The following case will be used to illustrate how the perspectives and visions of reality might
be integratively applied in an actual clinical situation, reflecting a way in which I now think
about my patients.

The Visions Applied to a Case of Bipolar Disorder With Social Anxiety


and Obsessive-Compulsive Symptoms
When D came to see me he was single, 19 years old, and a college student who had recently spent
2 weeks in a psychiatric hospital after a manic episode. Among other irrational and dangerous
behaviors, he had been driving on a highway at breakneck speed and was apprehended by the
police, and ended up being hospitalized. He had to drop out of a college, which was situated in
a different state, and move home. He subsequently registered in a university closer to home and
where I practice. I have been seeing him for over 20 years, at first once or twice a week, and now,
for the last several years, once every 2 weeks. The therapy has been a mixture of psychodynamic
exploration with supportive and cognitive-behavioral features.
1110 Journal of Clinical Psychology: In Session, November 2015

The tragic vision in D’s therapy. How did I view D’s situation and conduct the therapy
from the angle of the tragic vision? This vision highlights the irreversible features of D’s life. He
is stuck with a mental illness that, while amenable to improvement, usually afflicts the bearer
throughout life, at times with dire consequences. He often comments on how it was bad luck
that he ended up with his disorder, and complains about the fact that it makes life much harder
for him. For example, in the past he has gotten into trouble by acting in a high-handed way,
a not infrequent narcissistic quality accompanying this diagnosis. In his case, the disorder also
comes with a high degree of social anxiety, irritability, and obsessive–compulsive traits such as
a strong compulsion for neatness, structure, and order, and a frequent need to check that he has
not left the stove on or the water running before leaving his house.
From the point of view of process and technique, the tragic view calls for exploration and re-
flection, which are elements of psychoanalytic and humanistic therapies in particular. Therapists
recognize the universal nature of the anxieties and mood swings of the kind that D faces and
respond empathically based on tragic themes in their own lives.

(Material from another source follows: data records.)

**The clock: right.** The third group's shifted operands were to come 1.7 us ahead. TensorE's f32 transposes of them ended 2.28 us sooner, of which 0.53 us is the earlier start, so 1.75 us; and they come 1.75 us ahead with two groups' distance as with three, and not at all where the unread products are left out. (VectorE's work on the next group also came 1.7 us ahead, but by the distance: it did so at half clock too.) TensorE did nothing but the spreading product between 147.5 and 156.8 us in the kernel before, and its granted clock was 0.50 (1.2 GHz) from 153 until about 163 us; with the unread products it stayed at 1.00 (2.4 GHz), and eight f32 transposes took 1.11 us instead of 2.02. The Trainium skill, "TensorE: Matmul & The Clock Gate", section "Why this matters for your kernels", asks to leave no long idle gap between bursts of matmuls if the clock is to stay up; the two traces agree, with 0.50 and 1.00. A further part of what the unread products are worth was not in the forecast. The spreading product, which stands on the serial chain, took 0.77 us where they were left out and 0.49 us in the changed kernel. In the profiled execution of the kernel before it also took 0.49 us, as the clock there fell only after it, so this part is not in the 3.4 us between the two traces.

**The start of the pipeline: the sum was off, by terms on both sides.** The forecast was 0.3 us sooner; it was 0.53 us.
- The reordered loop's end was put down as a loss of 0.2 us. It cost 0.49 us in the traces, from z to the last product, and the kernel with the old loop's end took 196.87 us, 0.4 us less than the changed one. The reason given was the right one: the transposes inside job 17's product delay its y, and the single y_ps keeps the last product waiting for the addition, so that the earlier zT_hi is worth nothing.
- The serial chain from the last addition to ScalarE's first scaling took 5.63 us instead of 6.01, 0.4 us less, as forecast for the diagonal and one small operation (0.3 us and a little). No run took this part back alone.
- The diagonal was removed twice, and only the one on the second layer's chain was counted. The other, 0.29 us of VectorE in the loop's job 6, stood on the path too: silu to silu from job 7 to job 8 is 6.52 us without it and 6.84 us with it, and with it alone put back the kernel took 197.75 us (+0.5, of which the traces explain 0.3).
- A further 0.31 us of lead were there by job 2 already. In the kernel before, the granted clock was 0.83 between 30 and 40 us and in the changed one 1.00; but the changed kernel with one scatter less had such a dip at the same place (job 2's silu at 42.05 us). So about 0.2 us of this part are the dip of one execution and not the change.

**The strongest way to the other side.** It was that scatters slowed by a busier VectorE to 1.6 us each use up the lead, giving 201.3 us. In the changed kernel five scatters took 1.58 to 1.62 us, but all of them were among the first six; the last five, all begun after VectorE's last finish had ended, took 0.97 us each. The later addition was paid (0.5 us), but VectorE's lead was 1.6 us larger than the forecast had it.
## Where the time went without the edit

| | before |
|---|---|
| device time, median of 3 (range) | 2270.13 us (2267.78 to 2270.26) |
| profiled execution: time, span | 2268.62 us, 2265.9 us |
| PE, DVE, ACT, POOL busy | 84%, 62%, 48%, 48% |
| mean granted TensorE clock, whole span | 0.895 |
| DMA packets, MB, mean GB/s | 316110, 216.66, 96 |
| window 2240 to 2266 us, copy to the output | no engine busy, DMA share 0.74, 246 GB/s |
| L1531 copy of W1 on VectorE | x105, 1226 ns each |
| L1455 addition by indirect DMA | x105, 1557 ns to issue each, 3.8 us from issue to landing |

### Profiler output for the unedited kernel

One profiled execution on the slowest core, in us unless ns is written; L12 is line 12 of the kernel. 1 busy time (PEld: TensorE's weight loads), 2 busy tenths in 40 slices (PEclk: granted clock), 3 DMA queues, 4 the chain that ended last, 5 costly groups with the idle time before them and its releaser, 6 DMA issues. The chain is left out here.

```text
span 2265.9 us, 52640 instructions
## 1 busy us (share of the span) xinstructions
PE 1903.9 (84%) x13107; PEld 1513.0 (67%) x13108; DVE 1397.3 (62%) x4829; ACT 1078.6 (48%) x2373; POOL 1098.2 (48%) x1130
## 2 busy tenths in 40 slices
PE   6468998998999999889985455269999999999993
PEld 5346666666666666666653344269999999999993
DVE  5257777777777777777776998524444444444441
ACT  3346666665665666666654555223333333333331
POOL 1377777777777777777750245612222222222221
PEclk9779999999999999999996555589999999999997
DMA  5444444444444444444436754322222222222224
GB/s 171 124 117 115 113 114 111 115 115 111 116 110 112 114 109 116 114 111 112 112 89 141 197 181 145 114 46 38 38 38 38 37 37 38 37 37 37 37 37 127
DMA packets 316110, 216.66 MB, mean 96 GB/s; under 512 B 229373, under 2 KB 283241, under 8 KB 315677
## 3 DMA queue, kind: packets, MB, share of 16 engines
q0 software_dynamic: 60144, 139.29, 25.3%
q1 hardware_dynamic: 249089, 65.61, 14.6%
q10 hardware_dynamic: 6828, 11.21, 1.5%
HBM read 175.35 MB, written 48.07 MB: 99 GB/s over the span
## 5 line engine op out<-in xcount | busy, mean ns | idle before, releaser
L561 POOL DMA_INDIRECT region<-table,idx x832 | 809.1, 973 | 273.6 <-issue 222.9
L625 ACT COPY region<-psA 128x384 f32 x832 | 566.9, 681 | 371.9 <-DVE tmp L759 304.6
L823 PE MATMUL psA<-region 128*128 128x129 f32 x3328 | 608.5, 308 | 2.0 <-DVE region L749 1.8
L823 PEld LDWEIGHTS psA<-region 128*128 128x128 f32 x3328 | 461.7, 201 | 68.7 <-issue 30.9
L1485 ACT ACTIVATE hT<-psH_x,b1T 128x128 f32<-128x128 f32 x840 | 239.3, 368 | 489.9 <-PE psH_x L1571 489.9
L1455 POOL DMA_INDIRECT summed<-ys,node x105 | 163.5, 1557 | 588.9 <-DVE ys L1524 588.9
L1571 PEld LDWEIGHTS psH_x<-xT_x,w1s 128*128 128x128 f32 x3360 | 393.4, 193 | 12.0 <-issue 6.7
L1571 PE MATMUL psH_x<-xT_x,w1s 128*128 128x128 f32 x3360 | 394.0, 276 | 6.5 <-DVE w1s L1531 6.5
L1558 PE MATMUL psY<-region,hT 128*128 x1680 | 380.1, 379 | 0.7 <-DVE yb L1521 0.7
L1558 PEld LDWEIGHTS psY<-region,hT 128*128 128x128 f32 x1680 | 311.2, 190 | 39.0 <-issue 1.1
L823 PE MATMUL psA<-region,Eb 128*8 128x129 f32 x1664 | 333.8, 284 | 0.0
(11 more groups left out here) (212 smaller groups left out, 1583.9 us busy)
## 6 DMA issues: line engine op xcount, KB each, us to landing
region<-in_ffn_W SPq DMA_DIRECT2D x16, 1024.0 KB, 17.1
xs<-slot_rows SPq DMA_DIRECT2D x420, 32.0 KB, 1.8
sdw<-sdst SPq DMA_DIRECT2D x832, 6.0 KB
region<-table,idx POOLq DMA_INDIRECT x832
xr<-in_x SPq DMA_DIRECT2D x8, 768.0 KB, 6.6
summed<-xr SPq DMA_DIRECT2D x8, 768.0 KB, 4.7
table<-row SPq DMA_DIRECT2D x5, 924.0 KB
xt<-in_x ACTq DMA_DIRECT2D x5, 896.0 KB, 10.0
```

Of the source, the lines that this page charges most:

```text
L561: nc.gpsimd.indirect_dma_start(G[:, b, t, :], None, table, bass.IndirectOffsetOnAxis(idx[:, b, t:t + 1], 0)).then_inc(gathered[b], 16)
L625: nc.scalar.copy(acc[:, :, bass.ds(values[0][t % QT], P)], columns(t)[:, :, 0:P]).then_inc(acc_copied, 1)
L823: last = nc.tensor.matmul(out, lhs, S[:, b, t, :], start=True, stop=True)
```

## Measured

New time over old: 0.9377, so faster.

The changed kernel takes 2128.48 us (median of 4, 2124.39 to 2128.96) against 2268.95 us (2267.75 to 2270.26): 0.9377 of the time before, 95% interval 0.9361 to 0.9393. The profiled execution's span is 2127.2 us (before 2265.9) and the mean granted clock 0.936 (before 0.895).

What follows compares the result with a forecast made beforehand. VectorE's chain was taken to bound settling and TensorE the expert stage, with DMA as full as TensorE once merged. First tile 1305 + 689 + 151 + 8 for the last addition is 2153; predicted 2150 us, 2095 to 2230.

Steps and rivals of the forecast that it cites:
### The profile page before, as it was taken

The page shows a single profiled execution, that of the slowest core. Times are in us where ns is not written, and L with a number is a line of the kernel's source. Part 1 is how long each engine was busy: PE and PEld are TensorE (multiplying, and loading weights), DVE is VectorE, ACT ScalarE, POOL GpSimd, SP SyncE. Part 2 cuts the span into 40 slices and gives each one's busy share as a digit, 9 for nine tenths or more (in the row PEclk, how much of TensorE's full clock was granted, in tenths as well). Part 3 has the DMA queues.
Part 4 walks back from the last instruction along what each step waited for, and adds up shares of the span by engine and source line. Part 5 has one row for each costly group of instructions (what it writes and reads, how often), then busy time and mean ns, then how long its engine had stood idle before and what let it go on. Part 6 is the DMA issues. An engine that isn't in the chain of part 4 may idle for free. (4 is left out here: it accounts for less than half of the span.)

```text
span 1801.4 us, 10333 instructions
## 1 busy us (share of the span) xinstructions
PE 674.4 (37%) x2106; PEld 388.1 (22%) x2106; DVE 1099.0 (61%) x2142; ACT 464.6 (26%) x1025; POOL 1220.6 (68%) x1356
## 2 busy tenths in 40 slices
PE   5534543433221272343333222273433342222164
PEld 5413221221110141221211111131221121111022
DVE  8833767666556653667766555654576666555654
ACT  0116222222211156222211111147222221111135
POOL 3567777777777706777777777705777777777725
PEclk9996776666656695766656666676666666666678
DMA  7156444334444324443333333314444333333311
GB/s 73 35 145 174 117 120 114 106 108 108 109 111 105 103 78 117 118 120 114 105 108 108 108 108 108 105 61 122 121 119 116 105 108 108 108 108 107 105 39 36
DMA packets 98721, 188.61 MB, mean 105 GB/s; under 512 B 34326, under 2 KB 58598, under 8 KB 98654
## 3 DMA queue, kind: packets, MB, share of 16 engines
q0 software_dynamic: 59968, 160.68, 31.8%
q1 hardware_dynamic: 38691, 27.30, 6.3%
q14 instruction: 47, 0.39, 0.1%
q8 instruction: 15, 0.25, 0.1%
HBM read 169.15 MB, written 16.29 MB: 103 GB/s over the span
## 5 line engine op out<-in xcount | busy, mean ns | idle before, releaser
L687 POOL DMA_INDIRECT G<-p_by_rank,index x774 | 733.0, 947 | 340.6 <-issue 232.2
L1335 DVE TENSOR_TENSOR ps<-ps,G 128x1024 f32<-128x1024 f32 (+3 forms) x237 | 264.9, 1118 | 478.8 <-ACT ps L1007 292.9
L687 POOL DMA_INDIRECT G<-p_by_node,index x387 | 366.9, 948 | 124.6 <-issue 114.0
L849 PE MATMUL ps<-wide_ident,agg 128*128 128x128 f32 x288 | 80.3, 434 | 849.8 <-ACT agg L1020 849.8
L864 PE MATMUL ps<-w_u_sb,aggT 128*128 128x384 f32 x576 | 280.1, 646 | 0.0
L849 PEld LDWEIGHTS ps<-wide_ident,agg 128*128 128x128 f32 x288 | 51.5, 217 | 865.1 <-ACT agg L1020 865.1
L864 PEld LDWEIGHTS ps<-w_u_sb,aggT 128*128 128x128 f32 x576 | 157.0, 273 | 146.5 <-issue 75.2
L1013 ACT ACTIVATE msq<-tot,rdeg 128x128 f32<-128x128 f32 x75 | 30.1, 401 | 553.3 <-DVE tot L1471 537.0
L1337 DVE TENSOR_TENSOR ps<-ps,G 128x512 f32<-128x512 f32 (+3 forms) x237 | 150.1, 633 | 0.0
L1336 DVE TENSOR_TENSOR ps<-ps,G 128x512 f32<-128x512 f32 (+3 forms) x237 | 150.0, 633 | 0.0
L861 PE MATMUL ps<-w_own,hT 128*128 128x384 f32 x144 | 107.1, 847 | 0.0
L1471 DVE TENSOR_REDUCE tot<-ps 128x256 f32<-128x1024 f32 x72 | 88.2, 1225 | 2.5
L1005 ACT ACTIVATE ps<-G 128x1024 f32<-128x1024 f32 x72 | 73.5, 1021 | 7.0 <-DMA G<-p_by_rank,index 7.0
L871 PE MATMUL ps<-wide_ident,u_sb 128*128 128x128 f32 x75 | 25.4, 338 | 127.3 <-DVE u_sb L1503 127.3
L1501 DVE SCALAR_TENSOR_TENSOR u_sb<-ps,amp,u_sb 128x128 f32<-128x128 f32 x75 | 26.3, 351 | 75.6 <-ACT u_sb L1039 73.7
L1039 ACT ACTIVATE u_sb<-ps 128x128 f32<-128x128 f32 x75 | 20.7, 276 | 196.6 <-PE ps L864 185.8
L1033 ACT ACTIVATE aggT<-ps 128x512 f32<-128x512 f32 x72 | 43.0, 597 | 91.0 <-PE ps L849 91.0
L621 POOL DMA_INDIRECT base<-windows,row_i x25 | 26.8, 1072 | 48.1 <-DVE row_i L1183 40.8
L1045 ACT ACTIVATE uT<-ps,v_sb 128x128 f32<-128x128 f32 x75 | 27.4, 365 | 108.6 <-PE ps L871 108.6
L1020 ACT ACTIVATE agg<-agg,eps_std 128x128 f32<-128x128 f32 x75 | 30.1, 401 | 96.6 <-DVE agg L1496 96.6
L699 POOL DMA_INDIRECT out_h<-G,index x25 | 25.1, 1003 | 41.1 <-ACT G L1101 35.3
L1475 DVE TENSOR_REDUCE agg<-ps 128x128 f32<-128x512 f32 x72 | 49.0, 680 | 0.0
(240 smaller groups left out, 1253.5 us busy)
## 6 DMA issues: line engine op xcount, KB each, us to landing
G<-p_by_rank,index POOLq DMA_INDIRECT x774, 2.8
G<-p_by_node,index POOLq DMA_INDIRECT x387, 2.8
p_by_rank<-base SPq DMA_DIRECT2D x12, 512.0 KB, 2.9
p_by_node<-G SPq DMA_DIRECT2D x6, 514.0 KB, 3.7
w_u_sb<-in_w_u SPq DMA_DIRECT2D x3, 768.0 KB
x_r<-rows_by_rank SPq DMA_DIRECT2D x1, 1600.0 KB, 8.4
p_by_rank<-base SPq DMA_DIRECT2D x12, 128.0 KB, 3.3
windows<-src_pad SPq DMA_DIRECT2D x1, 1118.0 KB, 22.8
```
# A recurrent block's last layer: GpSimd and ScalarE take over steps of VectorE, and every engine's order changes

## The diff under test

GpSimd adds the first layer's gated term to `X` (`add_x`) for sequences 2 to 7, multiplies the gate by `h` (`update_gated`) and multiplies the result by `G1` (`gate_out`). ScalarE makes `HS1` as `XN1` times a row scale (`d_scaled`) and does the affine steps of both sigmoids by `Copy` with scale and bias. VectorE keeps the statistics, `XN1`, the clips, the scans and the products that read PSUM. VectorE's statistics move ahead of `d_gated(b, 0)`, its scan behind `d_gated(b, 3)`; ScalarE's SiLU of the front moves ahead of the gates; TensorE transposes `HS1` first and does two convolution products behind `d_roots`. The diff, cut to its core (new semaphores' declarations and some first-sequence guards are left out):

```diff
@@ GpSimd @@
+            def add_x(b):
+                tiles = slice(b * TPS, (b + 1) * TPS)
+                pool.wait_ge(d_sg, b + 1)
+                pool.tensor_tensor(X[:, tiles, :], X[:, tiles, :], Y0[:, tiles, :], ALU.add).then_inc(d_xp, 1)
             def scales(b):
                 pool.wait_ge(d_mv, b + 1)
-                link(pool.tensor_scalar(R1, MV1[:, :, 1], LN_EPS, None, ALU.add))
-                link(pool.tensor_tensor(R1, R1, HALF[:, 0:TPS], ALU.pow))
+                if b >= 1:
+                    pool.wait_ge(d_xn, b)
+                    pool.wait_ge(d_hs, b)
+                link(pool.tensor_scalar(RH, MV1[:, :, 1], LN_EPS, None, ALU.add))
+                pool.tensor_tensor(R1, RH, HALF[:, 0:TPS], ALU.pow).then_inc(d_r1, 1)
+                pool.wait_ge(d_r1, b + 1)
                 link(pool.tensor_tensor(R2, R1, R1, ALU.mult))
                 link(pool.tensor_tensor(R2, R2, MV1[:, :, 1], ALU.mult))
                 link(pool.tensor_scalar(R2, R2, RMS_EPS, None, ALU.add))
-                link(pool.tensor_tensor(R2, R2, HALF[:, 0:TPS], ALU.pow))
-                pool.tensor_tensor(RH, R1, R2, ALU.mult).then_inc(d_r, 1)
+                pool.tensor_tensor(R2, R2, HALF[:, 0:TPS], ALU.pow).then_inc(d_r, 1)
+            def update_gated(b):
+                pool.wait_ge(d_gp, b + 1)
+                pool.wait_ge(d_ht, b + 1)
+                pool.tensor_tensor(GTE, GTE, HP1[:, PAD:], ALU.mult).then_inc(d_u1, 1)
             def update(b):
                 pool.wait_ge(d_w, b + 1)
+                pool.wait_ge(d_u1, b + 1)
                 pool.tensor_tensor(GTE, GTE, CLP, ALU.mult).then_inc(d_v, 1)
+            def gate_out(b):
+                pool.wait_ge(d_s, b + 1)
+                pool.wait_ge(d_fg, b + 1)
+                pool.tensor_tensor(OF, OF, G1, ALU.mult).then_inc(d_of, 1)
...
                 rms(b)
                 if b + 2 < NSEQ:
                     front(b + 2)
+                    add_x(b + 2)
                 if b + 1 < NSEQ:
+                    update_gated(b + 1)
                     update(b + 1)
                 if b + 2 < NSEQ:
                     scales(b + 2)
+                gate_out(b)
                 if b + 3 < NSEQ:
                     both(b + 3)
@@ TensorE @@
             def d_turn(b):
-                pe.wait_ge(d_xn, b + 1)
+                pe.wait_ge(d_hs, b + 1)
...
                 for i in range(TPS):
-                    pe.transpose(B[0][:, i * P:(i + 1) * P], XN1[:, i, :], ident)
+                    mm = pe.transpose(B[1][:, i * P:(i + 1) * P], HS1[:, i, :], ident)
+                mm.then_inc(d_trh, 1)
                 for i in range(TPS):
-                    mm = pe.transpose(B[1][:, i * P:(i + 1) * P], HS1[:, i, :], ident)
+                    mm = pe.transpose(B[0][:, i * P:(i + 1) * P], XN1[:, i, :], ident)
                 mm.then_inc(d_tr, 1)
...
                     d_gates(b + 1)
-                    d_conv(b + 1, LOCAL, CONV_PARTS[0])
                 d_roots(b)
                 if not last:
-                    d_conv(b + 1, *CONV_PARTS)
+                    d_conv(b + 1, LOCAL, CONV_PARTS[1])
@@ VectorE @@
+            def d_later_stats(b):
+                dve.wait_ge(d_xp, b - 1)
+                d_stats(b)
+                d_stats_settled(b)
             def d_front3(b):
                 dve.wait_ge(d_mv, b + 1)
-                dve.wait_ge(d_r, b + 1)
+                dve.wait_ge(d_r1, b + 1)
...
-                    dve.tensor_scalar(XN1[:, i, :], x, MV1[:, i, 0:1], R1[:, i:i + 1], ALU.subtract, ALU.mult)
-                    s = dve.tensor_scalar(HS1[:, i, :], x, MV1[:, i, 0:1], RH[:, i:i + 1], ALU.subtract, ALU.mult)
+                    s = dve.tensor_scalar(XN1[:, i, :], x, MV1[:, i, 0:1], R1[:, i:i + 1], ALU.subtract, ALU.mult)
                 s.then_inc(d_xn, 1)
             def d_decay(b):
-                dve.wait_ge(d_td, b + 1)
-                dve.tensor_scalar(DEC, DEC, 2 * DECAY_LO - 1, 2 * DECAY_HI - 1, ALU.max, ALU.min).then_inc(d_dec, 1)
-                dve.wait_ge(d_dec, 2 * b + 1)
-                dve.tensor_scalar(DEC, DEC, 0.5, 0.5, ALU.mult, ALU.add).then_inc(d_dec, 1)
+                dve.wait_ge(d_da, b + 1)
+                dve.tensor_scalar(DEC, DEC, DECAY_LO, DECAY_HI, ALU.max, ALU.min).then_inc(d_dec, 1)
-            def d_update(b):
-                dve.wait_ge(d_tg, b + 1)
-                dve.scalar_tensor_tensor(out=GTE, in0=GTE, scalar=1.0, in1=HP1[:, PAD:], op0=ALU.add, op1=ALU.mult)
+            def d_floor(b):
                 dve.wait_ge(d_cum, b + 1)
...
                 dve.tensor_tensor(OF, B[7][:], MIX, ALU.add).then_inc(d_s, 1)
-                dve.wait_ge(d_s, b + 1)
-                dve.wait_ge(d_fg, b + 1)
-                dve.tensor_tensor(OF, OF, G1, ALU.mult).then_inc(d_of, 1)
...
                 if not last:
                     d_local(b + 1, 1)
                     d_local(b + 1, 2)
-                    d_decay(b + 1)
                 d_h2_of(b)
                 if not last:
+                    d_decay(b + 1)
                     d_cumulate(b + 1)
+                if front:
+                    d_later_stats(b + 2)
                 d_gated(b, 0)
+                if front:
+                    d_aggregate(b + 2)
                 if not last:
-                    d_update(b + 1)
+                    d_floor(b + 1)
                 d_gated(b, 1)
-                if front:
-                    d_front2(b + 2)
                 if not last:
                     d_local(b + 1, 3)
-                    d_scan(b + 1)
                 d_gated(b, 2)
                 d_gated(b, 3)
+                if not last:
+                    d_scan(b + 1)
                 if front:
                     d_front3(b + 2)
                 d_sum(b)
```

In terms of the perspectives on
reality, understanding and treating them requires, in part, an introspective and subjective stance
with a strong internal focus, which has been an important emphasis in my therapy with D.
In terms of outcomes, the tragic vision stresses the limitations brought on by his mental
illness. One can expect occasional exacerbations or even reversals, which D has experienced, and
ongoing struggle with his issues, albeit to a lesser degree. One can’t expect a straight line forward
or a complete cure, nor has there been one. As I have grown older as a therapist, and perhaps
wiser, I have come to accept such limitations in my ability to bring about thoroughgoing change
and transformation in the face of certain kinds of psychiatric disorders. However, keeping in
mind the other visions of reality can give one a more sanguine outlook than that offered by the
tragic vision alone.

The comic vision in D’s therapy. Regarding the content of D’s problems, from a comic
perspective these might be seen as ameliorable through direct action. D’s tendency at work is to
isolate himself from his fellow employees, a manifestation of his social anxiety. At home, due
to his obsessive–compulsive personality and ongoing anxieties, he tends to be overly critical of
his wife for not keeping the house sufficiently tidy despite her having a full-time job and young
children to raise. How can the comic vision help here?
With respect to technique, one can approach D’s problems with a sense of optimism and
can-do. For one thing, his mood can be and has been stabilized by the use of medication. Earlier
on in treatment his main medication was lithium. When that began to affect his kidneys (because
lithium is a salt), his psychiatrist switched him to a combination of Depakote and Lamictal to
stabilize his mood. For his social anxiety, he is also taking a small dose of Buspar and that has
helped as well.
Regarding his tendency to isolate himself at work and be critical of his fellow employees,
we have discussed that it is important for him to be friendlier and view his fellow employees
more sympathetically, if for no other reason than to keep his job. This has been handled through
direct advice and reframing rather than deeper exploration. And, indeed, it has helped him relate
at least somewhat better to others. Regarding his fussiness about the tidiness of his home, he
has come to realize the pressures that his wife is under and how she can’t be expected to keep
the house in immaculate condition. Although this doesn’t remove his obsessive–compulsive
symptoms entirely, it does help him to control them, as do other cognitive-behavioral techniques
I employed. As an aside, one can see the intersection here with assimilative integration.
With respect to outcomes, within the comic vision there is an ability to perform social roles
more adequately. D is now doing so with both fellow employees and his wife. Happy endings
are viewed as the norm within the comic vision insofar as problems are not merely explored and
insight attained but also directly ameliorated through action. This has helped D maintain both
his job and his marriage in a relatively harmonious and satisfactory state. In these ways, the
comic vision is an antidote to the tragic elements in his life.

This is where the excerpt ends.